LONDON: The BBC was accused on Monday of a “shameful” decision after it cut part of an acceptance speech at the previous night’s British Academy Film Awards in which a filmmaker uttered the phrase “free Palestine.”

British-Nigerian director and co-writer Akinola Davies Jr. and his brother, co-writer Wale Davies were collecting the award for outstanding debut by a British writer, director or producer for their film “My Father’s Shadow” when the former made the comment.

The BBC chose not to include the final part of his speech when it broadcast the BAFTAs ceremony later in the evening. However, the corporation did broadcast an inadvertent racist slur shouted by a person with Tourette syndrome while Black actors Michael B. Jordan and Delroy Lindo were presenting an award.

Akinola thanked industry figures and family for their support as he accepted the award, before dedicating it to “all those whose parents migrated to obtain a better life for their children.”

In the final part of his speech, cut by the BBC, he said: “To the economic migrant, the conflict migrant, those under occupation, dictatorship, persecution and those experiencing genocide, you matter and your stories matter more than ever.

“Your dreams are an act of resistance. To those watching at home, archive your loved ones, archive your stories yesterday, today and forever. For Nigeria, for London, Congo, Sudan, free Palestine. Thank you.”

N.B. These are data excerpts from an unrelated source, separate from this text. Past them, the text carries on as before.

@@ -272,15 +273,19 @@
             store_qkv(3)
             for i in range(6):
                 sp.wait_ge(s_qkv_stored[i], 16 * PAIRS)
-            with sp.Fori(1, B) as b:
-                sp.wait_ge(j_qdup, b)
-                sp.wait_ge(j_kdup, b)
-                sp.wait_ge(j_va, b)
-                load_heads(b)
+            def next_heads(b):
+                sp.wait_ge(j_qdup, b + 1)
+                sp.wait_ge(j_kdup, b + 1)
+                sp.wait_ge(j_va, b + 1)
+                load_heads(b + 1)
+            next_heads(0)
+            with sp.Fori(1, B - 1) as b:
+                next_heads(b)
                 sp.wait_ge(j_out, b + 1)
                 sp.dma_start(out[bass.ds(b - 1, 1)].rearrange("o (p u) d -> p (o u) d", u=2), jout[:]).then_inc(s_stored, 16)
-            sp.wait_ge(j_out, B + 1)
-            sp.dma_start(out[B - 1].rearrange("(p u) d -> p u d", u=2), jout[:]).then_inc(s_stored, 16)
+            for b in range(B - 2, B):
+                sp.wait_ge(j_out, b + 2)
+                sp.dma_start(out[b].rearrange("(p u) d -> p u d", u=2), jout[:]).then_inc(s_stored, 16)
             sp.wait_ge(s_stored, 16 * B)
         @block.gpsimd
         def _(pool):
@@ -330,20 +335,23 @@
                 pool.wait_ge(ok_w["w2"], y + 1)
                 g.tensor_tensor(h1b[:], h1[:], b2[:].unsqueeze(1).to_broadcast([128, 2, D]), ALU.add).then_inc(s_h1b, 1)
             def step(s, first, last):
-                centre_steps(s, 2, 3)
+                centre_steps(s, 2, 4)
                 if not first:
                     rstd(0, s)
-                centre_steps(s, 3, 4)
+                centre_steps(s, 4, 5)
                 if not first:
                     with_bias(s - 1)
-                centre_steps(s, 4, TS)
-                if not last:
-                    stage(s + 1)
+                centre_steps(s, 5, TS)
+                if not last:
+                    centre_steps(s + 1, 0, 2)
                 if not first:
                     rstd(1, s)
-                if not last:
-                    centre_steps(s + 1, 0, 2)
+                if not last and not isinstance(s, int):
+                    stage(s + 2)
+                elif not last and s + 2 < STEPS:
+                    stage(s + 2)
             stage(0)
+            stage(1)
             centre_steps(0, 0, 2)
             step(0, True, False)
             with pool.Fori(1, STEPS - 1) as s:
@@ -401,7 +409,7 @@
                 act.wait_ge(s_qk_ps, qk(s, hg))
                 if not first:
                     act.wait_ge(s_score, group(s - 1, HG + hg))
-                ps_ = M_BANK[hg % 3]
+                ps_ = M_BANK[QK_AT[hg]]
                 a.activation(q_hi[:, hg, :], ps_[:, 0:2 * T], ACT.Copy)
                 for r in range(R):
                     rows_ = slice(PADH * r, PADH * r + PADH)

The BBC, which broadcast the ceremony with a two-hour time delay, said the cut was made for timing reasons.

A spokesperson told Deadline: “The live event is three hours, and it has to be reduced to two hours for its on-air slot. The same happened to other speeches made during the night, and all edits were made to ensure the program was delivered to time. All winners’ speeches will be available to watch via BAFTA’s YouTube Channel.”

Human rights campaign group Amnesty UK described the decision by the BBC to cut part of the speech as “shameful.”

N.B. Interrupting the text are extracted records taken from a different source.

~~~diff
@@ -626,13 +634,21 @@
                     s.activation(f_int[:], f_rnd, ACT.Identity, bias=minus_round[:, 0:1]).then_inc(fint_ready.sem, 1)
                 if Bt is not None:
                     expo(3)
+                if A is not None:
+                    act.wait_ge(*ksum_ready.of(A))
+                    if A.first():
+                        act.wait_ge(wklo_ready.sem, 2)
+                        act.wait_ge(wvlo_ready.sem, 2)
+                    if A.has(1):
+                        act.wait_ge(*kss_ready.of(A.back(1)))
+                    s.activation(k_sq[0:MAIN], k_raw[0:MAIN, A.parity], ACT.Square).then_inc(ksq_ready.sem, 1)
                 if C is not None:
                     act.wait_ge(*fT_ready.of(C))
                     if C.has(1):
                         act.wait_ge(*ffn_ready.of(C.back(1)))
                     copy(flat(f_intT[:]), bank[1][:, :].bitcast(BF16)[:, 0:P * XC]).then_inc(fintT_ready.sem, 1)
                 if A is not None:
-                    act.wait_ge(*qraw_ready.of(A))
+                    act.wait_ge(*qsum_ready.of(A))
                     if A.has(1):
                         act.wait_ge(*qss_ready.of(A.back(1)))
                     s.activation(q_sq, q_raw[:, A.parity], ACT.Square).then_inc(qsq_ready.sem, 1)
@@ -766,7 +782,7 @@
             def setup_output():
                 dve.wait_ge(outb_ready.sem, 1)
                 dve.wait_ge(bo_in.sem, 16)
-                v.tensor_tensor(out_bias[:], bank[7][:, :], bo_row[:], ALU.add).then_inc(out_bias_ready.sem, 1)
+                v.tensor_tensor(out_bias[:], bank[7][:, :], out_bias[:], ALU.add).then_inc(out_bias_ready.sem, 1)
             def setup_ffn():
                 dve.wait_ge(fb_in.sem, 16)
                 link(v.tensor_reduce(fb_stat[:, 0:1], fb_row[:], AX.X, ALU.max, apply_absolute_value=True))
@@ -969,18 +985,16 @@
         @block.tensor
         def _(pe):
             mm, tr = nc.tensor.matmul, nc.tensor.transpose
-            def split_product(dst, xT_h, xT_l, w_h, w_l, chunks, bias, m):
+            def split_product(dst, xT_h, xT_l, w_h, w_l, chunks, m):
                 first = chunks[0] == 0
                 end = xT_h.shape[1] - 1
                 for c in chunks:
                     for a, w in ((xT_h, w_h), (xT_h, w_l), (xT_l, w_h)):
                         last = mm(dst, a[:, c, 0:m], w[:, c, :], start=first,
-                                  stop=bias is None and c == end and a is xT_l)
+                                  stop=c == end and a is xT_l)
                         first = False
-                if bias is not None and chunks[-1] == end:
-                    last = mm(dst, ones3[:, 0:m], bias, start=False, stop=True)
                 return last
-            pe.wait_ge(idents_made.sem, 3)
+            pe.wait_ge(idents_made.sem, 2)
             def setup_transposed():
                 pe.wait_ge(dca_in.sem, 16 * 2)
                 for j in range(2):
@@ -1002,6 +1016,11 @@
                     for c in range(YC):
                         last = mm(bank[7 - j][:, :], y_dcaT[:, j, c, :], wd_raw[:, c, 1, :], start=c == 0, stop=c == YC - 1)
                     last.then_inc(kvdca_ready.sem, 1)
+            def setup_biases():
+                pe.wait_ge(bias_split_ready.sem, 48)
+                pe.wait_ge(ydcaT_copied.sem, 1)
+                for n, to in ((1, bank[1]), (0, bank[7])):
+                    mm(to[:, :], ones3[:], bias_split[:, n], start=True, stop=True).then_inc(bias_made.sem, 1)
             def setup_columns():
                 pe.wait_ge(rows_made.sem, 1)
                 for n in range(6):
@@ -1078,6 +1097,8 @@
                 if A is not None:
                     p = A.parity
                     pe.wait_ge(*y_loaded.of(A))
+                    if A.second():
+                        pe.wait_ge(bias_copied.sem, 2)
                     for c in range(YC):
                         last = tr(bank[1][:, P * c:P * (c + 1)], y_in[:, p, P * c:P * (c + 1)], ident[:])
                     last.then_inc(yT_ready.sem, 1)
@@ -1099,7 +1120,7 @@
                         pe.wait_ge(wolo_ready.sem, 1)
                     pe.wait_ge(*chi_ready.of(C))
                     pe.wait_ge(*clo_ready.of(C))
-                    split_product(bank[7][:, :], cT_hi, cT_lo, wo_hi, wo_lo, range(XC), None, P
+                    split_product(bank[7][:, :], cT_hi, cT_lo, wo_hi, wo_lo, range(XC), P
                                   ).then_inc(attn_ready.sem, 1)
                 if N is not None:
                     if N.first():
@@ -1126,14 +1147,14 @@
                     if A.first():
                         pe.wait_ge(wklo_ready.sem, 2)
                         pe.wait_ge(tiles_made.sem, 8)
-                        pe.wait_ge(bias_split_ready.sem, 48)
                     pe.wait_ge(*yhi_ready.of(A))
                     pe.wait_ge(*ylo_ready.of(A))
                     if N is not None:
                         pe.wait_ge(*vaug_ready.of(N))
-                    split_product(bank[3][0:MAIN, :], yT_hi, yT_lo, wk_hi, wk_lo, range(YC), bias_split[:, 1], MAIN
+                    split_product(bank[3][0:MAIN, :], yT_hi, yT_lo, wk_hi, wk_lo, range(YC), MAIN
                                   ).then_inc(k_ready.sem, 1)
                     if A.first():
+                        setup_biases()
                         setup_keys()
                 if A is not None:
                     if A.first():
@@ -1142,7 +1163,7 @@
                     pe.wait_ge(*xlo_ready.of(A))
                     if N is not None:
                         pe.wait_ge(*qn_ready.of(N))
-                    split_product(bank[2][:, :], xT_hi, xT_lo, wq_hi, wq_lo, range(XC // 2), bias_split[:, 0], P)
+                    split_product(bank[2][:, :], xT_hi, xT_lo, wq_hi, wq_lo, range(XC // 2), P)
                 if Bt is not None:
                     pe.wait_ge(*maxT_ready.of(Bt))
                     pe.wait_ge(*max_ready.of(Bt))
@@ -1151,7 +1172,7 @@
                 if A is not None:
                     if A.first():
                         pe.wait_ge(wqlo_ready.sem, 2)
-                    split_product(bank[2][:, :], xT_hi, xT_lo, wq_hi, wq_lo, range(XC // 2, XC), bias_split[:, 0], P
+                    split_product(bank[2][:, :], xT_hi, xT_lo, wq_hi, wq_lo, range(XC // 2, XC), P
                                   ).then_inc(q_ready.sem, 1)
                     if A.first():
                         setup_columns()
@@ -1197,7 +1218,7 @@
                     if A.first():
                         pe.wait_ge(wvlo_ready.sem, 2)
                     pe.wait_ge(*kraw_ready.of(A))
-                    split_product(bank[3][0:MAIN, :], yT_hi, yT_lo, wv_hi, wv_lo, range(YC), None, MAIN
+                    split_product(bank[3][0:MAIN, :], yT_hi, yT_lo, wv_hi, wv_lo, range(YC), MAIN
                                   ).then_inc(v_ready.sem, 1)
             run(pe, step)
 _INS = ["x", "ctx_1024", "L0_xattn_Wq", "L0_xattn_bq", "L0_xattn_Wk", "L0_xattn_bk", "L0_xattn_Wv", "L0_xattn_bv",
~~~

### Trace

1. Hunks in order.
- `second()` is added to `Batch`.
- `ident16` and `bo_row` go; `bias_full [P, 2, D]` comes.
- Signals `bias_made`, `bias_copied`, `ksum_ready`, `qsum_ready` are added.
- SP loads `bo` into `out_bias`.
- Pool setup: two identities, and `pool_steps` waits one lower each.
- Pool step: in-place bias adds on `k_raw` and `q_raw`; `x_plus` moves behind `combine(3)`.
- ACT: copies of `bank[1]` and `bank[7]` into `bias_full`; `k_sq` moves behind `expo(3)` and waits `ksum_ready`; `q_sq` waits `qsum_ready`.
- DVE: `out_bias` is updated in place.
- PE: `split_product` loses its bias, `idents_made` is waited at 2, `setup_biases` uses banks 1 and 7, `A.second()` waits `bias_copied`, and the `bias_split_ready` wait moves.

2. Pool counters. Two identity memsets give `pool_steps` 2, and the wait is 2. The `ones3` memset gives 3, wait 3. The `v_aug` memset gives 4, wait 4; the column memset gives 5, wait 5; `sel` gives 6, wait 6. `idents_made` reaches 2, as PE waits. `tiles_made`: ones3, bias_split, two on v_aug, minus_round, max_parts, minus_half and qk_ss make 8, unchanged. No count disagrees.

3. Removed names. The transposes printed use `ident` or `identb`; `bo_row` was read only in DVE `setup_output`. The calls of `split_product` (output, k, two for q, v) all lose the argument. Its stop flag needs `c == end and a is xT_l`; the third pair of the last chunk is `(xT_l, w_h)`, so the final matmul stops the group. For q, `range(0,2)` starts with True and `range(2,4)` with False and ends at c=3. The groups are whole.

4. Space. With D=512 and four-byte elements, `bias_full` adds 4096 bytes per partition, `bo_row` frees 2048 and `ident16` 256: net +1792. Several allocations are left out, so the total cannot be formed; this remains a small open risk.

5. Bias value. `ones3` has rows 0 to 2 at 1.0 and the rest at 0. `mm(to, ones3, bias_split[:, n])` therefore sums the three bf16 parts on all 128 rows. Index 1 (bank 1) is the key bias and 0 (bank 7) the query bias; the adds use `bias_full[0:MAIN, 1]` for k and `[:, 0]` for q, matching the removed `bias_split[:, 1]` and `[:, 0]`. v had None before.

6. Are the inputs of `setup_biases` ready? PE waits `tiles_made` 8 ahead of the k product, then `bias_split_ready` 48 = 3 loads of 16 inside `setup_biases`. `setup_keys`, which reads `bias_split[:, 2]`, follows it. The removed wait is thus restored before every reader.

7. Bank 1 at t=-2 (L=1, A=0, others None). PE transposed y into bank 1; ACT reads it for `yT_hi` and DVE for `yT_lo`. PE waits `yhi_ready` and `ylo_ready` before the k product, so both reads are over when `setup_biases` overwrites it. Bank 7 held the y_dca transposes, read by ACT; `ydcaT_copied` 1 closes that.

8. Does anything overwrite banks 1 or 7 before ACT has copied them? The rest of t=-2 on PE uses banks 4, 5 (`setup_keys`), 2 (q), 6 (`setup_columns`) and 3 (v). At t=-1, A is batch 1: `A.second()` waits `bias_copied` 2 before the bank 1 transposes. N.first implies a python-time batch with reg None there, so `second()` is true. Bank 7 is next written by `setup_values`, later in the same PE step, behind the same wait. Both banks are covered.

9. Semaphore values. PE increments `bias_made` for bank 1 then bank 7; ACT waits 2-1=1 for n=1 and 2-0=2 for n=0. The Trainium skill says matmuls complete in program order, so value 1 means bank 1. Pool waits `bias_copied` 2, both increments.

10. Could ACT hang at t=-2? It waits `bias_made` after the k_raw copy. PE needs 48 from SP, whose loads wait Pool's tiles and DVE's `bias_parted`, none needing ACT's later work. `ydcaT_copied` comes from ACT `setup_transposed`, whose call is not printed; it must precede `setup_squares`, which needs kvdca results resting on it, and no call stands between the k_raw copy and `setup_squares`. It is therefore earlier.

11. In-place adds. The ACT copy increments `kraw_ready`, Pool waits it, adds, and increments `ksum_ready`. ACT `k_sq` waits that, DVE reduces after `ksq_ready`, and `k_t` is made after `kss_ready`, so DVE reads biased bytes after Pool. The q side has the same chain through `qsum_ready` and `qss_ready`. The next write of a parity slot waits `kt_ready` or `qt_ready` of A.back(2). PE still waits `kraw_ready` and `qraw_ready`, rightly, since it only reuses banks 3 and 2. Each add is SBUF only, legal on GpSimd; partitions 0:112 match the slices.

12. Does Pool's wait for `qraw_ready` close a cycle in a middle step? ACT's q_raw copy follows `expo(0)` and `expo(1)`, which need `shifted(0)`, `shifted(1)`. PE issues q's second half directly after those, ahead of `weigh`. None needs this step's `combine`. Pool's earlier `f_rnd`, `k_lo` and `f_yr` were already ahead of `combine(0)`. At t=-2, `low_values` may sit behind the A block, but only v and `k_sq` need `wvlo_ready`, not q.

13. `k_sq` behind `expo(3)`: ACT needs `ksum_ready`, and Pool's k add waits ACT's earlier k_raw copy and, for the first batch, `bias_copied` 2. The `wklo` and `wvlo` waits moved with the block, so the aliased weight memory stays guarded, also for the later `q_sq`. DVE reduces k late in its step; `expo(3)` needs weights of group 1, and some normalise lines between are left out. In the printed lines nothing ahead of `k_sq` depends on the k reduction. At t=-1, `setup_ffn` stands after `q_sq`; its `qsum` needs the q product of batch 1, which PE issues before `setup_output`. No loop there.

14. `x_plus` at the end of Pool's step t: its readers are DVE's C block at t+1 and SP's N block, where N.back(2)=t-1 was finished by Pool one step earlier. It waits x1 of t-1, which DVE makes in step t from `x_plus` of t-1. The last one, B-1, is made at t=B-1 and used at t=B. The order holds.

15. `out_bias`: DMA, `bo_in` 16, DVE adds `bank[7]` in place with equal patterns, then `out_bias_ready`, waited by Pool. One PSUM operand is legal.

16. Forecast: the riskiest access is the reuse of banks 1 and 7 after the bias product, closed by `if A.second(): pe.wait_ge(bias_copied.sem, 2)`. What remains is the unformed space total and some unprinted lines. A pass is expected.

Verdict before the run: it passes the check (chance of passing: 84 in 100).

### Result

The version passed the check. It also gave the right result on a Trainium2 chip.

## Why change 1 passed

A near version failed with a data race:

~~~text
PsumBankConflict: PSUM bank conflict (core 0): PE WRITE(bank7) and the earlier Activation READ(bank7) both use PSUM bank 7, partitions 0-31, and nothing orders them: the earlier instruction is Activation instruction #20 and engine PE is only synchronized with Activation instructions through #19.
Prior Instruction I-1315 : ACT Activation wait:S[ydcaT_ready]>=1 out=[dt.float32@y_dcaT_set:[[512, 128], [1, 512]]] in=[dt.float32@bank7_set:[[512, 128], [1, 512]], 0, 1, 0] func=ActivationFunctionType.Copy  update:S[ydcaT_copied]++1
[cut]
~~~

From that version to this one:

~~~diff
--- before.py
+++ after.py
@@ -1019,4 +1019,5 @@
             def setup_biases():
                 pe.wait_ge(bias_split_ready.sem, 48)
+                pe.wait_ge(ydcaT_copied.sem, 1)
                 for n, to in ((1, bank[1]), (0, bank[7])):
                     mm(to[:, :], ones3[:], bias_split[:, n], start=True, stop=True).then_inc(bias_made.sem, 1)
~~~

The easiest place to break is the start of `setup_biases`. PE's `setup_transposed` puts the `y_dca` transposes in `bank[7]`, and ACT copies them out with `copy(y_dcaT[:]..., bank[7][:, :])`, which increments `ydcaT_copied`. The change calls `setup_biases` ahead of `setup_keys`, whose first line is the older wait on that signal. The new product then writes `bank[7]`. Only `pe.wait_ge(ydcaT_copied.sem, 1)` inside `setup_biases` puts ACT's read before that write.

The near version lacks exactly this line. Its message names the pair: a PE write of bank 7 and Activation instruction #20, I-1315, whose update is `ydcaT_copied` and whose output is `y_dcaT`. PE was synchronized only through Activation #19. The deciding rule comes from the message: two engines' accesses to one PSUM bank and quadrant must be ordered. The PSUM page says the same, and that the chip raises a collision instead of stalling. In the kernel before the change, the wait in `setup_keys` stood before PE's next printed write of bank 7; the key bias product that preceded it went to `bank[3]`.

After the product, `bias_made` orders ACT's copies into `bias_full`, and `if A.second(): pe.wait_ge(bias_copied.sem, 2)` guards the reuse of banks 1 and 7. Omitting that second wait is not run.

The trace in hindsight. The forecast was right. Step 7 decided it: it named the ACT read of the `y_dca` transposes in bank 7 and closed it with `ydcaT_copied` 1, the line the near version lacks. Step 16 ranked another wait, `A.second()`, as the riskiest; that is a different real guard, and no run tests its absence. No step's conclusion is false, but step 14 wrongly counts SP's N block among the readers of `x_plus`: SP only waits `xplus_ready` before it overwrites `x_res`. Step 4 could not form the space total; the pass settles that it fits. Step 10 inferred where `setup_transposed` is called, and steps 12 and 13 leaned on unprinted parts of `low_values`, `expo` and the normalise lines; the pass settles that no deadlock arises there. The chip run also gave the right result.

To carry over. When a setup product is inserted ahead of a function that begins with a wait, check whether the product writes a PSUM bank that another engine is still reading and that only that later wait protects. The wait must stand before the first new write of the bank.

It added: “Thank you Akinola Davies Jr. for using your platform to speak out for the rights of migrants and people facing and fleeing from persecution and mass atrocities, from the Congo to Sudan to Palestine.”

In June last year, the BBC was at the center of a row after it broadcast a Glastonbury Festival performance by the duo Bob Vylan, during which the lead singer chanted “death to the IDF” in protest against the Israeli Defense Forces’ assault on Gaza.